Mohamed Ould Maouloud, Président de l’UFP est un homme que l’on ne présente plus. Militant de la première heure dans les rangs de l’opposition au régime de Ould Taya, Ould Maouloud est l’un des rares politiques mauritaniens à être resté constant dans ses principes et engagements. Discret et courtois, l’homme est réputé pour son intégrité et sa probité morale.
Candidat malheureux à l’élection présidentielle du 11 mars dernier, Mohamed Ould Maouloud avait jeté son dévolu sur Ahmed Ould Daddah lors du deuxième tour.
Dans l’interview qu’il nous a accordée, il aborde sans ambages le problème de la drogue et ses connexions, le procès des présumés salafistes, le refus du Président de former un gouvernement de d’union nationale, les problèmes de l’eau et de l’électricité…

E-H: Votre point de vue sur le procès des présumés salafistes qui s’ouvre aujourd’hui dans notre capitale?

MOM: Evidemment il y a eu beaucoup de manipulation dans le passé, des procès, des enquêtes sur lesquelles, en générale l’opinion publique a beaucoup de réserve, et dont la crédibilité n’est jamais certaine. Dans ce cas encore on a eu des doutes sur les raisons des arrestations, parce que la méthode et la démarche ressemblaient beaucoup à ce qu’on a connu dans le passé. Effectivement la préoccupation du pouvoir avant et pendant la transition est demeurée la participation, à la mise en scène de complots, de fausses enquêtes sur une prétendue menace terroriste. On est en droit de se poser des questions sur le bien fondé de tout cela, dans le contexte international où on cherche à être dans le bon camp, le camp de la lutte contre le terrorisme.
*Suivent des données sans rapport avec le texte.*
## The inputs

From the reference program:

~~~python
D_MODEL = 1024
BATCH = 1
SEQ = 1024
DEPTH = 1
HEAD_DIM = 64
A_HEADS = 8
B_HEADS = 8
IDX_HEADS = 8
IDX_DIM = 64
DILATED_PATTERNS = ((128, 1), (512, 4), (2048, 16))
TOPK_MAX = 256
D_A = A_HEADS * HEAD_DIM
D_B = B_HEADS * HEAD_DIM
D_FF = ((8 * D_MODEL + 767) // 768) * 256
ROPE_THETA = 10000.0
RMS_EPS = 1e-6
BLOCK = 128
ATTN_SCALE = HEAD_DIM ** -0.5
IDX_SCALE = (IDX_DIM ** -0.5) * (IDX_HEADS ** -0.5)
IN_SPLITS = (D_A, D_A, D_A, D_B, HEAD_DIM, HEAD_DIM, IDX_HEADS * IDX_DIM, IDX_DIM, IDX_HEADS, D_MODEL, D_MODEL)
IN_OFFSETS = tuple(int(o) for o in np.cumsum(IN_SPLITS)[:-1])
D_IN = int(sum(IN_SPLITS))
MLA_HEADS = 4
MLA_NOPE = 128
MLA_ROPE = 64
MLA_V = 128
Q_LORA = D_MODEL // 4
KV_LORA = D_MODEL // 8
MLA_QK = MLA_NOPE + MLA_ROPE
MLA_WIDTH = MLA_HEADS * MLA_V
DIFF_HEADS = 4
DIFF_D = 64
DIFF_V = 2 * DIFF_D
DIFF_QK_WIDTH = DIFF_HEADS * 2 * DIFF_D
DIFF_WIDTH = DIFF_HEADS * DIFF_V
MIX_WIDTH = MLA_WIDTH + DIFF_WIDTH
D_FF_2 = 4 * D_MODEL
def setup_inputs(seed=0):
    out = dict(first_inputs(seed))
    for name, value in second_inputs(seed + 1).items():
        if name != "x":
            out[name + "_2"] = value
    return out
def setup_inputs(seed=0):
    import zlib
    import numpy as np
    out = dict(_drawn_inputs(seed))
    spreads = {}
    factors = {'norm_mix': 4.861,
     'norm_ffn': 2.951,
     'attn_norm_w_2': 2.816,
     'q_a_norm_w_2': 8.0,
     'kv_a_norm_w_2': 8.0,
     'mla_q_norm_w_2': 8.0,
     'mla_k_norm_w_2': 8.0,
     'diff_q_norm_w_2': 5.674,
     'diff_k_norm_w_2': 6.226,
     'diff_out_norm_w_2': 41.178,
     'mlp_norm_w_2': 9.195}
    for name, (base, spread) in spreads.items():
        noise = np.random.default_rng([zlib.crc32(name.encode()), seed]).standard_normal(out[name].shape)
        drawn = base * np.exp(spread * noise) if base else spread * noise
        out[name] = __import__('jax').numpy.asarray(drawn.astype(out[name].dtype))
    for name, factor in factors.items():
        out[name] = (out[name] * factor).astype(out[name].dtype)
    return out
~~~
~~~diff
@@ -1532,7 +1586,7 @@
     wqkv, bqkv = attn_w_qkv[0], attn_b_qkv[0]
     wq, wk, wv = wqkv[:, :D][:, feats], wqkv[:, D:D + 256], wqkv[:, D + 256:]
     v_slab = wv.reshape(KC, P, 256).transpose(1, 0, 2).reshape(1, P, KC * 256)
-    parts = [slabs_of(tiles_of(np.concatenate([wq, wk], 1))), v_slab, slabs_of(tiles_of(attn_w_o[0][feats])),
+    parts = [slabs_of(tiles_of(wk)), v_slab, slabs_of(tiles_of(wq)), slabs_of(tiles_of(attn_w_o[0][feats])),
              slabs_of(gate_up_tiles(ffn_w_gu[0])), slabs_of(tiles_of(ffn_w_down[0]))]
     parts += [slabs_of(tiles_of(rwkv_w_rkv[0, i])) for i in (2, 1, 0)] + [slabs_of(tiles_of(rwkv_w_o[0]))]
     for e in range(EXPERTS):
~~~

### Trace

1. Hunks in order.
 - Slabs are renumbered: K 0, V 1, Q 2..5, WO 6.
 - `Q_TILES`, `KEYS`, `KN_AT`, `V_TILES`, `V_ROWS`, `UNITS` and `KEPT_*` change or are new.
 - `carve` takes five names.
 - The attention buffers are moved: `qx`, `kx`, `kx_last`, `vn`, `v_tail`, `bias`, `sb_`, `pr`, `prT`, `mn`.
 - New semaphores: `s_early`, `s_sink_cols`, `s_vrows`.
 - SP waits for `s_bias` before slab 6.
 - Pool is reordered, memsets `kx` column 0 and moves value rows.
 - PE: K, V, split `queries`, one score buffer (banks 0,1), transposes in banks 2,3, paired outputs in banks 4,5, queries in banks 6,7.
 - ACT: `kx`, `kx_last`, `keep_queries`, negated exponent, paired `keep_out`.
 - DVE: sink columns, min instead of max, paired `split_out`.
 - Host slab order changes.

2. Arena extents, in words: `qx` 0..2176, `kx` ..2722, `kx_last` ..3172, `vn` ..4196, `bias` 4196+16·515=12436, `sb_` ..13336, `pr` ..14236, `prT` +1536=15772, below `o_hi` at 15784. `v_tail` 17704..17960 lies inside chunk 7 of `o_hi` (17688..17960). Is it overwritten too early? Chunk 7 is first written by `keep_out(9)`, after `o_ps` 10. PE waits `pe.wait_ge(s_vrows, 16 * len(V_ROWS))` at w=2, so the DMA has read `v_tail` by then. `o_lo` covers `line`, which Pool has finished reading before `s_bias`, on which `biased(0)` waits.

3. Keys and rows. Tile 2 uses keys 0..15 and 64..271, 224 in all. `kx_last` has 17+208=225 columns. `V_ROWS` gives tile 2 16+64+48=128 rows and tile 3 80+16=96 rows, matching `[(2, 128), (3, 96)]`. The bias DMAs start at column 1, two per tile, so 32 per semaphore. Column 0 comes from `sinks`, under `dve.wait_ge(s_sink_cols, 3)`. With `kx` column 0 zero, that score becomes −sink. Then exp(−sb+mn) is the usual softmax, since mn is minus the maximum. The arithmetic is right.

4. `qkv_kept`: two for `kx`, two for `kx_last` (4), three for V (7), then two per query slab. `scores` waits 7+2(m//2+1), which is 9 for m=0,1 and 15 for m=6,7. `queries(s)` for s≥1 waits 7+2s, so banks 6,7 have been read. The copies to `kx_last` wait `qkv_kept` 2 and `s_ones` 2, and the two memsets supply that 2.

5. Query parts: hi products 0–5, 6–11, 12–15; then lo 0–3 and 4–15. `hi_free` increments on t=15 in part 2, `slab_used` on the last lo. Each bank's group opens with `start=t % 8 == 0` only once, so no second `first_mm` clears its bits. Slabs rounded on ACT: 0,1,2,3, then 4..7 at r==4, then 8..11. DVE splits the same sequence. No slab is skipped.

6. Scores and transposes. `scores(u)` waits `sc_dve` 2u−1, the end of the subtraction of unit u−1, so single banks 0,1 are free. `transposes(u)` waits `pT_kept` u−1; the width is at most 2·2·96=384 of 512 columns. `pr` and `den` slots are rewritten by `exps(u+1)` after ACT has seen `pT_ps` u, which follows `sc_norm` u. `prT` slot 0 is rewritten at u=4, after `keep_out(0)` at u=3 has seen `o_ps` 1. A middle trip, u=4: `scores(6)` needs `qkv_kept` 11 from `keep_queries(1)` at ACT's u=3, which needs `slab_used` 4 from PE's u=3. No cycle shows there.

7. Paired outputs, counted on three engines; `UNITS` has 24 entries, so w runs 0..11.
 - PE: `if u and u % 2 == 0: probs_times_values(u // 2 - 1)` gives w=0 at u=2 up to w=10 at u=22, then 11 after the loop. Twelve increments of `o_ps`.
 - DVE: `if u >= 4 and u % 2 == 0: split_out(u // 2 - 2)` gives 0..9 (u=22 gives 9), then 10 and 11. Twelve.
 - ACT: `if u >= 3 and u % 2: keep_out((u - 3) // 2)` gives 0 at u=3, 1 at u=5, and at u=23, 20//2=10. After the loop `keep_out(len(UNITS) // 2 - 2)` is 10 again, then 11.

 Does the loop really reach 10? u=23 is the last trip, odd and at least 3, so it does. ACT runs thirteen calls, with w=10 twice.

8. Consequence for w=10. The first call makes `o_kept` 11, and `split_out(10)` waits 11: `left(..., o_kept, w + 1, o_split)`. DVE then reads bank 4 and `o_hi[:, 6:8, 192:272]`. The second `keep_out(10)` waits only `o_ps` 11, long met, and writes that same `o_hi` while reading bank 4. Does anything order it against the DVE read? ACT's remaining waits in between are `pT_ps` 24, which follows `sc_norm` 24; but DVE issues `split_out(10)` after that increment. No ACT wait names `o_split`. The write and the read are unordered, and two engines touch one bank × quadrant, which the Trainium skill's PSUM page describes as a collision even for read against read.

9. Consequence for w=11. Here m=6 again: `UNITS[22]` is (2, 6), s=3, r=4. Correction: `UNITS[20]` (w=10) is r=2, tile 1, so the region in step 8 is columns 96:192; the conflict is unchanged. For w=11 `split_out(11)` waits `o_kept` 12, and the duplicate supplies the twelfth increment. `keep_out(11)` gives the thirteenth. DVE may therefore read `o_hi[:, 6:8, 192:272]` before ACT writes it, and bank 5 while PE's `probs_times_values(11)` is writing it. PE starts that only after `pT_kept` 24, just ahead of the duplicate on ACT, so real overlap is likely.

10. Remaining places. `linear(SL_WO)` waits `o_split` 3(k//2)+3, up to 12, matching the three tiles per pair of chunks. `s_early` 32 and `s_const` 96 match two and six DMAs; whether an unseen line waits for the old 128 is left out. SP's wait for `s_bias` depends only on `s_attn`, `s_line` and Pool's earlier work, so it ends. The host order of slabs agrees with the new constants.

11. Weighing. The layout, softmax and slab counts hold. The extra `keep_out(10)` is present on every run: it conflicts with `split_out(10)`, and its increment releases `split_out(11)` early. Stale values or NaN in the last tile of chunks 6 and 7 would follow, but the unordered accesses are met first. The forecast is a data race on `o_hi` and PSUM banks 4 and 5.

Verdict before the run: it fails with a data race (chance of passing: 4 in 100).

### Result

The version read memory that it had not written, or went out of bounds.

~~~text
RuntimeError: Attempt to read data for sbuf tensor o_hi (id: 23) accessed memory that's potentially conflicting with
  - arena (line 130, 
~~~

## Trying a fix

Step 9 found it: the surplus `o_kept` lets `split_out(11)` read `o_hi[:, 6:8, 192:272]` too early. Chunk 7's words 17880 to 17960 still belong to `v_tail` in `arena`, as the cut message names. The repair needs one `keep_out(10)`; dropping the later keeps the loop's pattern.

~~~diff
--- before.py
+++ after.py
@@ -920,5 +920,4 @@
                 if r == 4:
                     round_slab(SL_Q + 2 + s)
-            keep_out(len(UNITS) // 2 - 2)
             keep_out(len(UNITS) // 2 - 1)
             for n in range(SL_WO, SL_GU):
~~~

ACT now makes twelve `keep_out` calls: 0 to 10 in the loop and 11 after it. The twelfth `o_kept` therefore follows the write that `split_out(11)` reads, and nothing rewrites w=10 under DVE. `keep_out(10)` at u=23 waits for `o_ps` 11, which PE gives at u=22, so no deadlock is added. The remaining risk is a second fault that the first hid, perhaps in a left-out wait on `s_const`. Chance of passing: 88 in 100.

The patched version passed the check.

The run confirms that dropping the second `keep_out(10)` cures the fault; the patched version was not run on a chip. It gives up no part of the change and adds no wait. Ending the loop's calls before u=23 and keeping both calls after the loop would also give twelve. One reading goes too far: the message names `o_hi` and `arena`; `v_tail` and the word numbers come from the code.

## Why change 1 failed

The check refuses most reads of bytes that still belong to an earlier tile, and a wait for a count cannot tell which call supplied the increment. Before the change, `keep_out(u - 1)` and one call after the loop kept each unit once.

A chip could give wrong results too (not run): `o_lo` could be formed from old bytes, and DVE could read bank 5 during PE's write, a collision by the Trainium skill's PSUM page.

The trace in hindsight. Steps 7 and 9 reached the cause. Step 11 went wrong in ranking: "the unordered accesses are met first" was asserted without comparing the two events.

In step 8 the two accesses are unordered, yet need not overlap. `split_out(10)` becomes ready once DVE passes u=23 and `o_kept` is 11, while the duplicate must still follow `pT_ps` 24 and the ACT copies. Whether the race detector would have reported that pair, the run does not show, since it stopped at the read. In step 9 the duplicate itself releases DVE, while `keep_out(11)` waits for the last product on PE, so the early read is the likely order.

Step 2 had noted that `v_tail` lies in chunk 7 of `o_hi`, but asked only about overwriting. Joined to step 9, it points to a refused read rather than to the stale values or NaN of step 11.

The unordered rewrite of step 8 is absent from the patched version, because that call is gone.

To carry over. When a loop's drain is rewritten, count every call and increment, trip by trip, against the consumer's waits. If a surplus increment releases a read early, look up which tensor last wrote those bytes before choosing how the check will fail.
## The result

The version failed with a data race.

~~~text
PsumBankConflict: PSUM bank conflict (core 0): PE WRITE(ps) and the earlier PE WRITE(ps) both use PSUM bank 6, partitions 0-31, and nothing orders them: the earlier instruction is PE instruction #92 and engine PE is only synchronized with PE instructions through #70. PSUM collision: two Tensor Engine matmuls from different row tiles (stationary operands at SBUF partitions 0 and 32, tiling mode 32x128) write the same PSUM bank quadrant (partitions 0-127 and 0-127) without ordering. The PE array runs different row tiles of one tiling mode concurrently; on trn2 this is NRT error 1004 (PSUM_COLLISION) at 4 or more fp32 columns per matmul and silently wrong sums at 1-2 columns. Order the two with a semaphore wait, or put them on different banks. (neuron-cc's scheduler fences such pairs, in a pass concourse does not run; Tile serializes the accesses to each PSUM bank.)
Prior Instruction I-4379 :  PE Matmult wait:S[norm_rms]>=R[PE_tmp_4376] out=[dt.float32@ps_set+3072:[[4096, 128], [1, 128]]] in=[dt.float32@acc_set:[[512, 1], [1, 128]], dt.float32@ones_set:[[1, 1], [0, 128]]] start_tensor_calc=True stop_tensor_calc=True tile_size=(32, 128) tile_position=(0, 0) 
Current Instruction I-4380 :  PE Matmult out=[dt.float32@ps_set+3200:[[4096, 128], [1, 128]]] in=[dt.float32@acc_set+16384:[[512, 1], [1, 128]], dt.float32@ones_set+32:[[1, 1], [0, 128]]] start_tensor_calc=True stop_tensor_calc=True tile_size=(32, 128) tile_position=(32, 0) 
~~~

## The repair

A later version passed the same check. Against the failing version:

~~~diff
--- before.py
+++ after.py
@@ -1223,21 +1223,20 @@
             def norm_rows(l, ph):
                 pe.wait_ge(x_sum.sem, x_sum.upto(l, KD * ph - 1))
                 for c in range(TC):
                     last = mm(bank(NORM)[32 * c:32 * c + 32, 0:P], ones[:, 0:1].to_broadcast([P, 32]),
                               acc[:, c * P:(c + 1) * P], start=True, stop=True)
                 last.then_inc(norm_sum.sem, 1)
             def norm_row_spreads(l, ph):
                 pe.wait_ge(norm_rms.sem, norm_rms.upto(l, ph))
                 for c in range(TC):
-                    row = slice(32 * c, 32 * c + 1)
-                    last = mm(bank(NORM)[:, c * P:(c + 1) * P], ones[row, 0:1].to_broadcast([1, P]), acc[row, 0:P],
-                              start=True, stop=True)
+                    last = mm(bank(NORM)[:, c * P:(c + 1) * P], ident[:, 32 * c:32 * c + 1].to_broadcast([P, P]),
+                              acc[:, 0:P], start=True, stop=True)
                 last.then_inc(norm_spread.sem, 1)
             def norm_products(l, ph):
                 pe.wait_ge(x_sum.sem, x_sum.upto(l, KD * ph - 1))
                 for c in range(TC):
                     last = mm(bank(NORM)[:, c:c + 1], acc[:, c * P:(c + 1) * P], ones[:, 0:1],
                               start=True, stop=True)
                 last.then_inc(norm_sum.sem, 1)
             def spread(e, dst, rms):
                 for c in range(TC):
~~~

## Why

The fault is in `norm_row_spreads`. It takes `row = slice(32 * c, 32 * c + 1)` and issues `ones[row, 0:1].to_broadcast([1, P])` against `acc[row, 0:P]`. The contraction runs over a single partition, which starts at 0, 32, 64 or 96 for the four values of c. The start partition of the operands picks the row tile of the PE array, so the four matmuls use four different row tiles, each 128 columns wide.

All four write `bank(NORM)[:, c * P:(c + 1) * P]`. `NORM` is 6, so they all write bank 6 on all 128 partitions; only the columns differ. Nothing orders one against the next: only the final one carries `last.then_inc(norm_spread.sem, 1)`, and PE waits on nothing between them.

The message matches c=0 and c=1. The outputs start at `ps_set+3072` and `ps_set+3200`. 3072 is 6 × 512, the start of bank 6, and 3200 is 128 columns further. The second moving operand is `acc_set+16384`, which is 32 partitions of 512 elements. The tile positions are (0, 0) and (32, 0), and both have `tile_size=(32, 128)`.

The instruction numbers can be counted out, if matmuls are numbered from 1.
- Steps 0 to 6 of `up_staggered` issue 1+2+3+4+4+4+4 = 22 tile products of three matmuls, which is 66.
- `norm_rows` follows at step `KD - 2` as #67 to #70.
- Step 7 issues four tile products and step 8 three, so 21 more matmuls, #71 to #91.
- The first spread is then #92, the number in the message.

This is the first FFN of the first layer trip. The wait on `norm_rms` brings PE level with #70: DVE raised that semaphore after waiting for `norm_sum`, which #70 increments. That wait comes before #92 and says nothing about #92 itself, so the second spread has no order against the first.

Même quand il n’y a pas de preuves tangibles et papables. La position normale de quiconque est préoccupée des droits de l’homme ou du respect du droit des citoyens est d’exiger un procès équitable. On doit regretter que ces mauritaniens soient arrêter dans des conditions obscures, qu’ils n’ont pas pu bénéficier des protections garanties par la loi: le droit de la défense, le droit de bénéficier de la liberté provisoire, le droit d’avoir un procès dans la diligence requise. On a fait traîner leur affaire trop longtemps, on a même pensé que la prison civile de Nouakchott était devenue une sorte de Guantanamo, c’est-à-dire un petit espace totalement à la marge du droit. C’est une bonne chose que finalement on ait accédé à la revendication de tout le monde de voir s’organiser un procès pour ces mauritaniens là, afin de faire toute la lumière sur cette affaire et j’espère que le procès sera équitable et qu’il respectera le droit de la défense.

E-H: Vous et d’autres partis demandez l’instauration d’une commission d’enquête parlementaire concernant le scandale de la drogue de Nouadhibou, est-ce à dire que vous ne faites pas confiance à l’enquête menée actuellement?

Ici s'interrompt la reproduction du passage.